Hope this is an alright area to place this.

I was pondering this concept, have been for a while now, that, in a sense, can we 'catch' poor mental health?

For example, many of us here would have considered ourselves mentally healthy or stable people before our relationships or run in's with BPD. Sure we would have some flaws or issues, perhaps making us more vulnerable, but generally speaking we lived relatively happy, normal lives.
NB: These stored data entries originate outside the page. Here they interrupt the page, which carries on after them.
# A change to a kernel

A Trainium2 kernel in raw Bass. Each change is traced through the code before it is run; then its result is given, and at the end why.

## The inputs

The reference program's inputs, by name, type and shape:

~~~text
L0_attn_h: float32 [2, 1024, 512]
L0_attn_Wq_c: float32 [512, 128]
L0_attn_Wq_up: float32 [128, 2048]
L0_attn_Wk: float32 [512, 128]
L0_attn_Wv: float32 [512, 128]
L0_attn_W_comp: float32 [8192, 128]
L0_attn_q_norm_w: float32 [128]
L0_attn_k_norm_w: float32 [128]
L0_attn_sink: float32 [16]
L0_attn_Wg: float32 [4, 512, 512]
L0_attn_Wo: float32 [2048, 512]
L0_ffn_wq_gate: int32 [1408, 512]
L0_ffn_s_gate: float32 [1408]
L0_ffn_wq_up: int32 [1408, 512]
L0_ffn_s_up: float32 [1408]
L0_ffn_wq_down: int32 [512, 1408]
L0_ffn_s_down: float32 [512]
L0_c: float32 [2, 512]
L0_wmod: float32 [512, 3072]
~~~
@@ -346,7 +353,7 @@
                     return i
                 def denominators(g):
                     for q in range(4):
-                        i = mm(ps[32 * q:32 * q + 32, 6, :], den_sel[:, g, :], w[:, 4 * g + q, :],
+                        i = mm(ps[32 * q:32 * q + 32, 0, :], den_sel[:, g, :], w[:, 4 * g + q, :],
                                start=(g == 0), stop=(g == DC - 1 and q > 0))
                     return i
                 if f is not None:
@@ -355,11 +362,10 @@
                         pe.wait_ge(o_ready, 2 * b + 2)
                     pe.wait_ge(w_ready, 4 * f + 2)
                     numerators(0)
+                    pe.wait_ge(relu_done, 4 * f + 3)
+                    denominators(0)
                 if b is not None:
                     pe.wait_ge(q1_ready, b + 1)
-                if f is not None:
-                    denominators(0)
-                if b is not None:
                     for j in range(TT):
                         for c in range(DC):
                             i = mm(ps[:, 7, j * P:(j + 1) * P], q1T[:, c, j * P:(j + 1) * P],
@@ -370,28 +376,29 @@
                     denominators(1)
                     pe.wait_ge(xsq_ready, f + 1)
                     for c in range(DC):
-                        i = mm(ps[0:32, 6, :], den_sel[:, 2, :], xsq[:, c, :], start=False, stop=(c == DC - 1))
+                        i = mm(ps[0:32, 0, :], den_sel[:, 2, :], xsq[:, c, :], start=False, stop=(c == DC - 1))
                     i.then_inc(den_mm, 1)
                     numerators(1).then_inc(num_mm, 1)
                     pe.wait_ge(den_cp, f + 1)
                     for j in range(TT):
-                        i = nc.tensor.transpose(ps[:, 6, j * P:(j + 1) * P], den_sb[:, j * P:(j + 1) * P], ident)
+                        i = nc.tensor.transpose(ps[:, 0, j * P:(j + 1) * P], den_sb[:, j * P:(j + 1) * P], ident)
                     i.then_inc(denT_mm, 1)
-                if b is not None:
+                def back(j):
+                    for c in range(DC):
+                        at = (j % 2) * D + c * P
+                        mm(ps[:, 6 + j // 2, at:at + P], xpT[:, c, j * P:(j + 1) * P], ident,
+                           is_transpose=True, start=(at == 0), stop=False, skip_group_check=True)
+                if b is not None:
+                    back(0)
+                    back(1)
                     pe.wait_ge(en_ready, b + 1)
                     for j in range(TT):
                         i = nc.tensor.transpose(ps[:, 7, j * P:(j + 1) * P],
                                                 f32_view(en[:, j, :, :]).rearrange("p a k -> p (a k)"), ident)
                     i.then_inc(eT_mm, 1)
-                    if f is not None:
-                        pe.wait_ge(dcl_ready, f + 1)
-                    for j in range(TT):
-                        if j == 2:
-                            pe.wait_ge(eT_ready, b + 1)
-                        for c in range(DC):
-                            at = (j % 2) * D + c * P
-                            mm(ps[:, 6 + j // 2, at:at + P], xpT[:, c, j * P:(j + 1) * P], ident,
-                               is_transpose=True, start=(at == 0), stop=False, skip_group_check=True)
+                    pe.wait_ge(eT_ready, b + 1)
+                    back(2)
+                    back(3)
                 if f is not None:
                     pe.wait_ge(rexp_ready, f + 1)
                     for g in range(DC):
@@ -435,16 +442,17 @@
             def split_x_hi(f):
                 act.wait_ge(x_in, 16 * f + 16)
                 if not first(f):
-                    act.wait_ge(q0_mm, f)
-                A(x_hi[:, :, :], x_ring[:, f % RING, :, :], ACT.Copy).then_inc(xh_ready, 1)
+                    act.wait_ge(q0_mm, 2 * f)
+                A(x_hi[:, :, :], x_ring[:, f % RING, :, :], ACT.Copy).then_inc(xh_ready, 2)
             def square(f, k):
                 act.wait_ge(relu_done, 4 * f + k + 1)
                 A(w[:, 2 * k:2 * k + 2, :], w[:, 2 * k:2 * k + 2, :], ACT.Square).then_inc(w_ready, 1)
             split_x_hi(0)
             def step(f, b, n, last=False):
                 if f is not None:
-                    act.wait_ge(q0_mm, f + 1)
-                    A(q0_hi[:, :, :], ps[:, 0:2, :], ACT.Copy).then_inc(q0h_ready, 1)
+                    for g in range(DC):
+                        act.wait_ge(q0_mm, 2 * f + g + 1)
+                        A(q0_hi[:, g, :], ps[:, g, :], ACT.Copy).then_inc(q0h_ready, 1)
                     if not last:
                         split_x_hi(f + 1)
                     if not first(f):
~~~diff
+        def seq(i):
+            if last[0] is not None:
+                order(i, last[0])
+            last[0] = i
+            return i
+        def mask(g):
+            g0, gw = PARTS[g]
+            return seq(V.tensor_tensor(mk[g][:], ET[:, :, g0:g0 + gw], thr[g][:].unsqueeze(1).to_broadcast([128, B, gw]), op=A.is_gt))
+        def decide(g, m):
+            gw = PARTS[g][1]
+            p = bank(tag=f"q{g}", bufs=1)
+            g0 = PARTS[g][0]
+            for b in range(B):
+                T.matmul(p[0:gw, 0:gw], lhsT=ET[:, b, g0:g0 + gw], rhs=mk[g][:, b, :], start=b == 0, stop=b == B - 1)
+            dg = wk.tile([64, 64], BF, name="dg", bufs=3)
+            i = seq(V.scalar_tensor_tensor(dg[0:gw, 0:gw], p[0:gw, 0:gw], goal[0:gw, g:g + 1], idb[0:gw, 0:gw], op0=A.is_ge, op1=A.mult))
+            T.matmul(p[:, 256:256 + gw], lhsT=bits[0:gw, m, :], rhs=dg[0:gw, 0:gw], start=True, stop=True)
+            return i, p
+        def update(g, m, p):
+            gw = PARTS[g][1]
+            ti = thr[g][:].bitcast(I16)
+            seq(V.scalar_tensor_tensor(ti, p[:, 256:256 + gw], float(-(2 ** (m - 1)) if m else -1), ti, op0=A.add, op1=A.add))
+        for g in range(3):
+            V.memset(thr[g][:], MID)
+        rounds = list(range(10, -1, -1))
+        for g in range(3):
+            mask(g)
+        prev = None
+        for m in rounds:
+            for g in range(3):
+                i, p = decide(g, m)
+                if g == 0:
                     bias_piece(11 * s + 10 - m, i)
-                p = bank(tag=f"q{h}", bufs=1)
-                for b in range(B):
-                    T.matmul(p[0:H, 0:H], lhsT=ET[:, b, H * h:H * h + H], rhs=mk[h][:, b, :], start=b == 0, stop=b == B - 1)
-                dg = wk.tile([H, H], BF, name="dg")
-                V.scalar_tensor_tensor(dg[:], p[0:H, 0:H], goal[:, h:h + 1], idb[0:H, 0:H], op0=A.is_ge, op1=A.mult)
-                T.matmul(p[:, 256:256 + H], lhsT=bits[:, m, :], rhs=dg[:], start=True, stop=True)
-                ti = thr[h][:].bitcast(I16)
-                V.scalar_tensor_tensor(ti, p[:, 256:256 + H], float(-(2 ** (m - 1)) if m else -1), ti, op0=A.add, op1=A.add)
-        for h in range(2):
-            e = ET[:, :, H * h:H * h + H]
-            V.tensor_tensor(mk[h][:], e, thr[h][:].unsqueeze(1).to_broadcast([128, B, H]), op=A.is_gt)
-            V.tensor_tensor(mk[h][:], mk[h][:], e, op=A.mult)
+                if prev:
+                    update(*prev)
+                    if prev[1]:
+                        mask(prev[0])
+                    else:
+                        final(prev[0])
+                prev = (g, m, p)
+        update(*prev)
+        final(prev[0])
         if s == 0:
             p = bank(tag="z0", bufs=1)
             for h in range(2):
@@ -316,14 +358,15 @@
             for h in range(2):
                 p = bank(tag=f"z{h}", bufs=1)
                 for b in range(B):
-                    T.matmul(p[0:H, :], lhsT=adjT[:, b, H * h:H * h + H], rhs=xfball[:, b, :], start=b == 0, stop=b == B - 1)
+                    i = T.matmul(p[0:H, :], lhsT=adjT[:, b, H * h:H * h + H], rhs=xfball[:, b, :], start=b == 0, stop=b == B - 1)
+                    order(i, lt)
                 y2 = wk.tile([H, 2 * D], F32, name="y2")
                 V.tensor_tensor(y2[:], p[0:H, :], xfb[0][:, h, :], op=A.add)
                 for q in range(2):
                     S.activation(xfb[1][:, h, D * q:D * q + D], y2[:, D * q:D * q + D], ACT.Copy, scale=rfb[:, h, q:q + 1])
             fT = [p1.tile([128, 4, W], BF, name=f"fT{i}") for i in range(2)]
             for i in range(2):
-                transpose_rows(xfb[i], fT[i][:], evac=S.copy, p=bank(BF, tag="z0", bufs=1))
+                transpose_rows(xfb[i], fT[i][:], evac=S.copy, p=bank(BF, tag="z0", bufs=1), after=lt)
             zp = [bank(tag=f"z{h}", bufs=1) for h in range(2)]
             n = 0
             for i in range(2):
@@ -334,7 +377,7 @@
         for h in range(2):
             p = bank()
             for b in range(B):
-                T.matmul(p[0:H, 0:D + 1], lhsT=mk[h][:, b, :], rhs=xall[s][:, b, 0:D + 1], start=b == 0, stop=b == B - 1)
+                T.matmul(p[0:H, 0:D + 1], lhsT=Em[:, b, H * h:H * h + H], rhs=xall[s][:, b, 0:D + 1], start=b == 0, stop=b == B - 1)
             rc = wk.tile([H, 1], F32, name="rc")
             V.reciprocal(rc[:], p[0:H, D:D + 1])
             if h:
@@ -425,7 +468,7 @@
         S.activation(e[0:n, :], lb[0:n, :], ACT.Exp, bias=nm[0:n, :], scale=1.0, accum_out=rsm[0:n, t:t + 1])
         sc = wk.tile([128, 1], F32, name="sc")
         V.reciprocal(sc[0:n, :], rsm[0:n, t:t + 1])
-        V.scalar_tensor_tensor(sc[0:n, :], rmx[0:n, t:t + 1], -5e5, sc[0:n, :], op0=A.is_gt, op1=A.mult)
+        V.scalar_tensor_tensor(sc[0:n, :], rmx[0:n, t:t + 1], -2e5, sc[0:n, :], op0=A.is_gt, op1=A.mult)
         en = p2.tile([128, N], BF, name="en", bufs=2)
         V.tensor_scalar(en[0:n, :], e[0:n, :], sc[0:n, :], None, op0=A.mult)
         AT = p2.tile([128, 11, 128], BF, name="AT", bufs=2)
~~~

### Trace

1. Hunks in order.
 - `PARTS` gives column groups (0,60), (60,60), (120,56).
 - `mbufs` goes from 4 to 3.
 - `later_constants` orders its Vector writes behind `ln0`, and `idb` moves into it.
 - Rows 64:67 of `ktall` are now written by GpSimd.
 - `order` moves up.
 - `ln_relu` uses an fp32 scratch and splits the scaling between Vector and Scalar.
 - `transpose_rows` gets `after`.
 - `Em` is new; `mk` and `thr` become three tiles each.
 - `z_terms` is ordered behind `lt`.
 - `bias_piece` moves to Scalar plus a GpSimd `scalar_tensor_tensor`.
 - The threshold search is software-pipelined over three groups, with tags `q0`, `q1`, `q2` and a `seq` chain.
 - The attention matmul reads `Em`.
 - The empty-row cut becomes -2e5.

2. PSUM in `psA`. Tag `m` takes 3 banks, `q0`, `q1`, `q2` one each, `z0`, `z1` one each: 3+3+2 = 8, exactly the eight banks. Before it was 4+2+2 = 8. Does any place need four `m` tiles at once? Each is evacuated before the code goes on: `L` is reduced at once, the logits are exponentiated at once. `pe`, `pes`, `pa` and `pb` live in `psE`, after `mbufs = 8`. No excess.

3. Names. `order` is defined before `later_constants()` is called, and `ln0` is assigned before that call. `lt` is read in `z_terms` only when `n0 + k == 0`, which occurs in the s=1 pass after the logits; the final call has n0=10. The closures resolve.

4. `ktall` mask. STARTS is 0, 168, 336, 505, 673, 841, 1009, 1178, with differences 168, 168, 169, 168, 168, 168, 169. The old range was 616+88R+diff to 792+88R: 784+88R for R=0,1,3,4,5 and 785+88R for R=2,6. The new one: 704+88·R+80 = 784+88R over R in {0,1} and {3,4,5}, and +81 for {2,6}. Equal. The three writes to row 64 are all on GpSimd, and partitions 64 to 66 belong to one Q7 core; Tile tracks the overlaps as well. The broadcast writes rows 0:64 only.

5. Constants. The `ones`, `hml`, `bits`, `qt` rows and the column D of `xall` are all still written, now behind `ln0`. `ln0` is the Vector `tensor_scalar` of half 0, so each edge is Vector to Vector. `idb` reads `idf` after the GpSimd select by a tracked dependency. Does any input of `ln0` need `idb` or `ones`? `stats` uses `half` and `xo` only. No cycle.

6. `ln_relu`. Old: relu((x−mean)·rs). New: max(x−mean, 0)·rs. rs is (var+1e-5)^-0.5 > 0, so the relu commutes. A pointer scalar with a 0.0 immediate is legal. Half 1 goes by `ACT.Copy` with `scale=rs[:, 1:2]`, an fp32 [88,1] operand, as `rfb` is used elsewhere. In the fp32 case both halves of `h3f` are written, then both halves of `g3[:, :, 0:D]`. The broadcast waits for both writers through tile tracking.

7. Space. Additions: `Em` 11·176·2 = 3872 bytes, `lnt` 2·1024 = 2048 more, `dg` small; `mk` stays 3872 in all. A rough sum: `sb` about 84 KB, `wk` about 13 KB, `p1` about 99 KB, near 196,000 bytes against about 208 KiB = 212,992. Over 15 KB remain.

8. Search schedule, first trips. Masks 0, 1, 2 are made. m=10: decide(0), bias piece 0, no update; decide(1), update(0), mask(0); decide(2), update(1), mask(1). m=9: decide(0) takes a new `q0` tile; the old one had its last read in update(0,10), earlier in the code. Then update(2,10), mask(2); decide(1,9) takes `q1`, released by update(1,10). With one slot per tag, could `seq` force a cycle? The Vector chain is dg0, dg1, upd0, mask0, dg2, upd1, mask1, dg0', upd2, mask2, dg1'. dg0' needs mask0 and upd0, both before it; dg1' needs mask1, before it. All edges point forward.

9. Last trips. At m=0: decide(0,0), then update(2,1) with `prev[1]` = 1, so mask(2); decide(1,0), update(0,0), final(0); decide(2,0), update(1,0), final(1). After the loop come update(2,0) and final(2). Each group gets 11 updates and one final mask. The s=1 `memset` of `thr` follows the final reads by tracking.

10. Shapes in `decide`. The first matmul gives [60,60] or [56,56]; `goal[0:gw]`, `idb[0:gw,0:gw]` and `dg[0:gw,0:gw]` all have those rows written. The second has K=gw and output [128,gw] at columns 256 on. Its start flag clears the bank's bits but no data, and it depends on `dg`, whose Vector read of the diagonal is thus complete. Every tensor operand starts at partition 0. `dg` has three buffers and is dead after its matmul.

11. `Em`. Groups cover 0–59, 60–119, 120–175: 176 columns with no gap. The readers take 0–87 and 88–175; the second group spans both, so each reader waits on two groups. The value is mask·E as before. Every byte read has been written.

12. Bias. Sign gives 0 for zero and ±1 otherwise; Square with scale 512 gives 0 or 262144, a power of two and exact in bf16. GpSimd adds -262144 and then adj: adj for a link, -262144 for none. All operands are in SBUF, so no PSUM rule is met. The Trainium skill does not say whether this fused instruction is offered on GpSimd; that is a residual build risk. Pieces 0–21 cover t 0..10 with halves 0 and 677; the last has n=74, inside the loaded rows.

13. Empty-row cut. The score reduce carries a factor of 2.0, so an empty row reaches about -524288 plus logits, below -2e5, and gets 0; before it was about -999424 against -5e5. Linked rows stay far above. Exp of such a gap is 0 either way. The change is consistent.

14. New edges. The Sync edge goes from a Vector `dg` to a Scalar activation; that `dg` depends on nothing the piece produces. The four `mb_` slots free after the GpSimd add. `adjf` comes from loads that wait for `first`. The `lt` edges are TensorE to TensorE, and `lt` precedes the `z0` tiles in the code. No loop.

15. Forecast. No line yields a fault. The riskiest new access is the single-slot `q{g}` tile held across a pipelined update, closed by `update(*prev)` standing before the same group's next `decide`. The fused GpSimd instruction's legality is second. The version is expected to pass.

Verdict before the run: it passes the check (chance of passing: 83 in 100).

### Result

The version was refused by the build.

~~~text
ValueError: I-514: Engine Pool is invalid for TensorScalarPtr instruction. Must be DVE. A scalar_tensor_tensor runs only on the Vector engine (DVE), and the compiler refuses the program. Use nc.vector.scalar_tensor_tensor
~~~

The exposure to a pwBPD has left many of us lost, depressed, anxious, paranoid, with post-traumatic stress and in one way or another we'll never be quite the same again.

I for one have been acting out a LOT over the past year in ways I never knew I was capable of. I have a much shorter temper, bad paranoia, waves of very intense negative emotions, high defense and am all around a lot less emotionally available than I was before. I am working on it but it is hard to kick and feels very foreign.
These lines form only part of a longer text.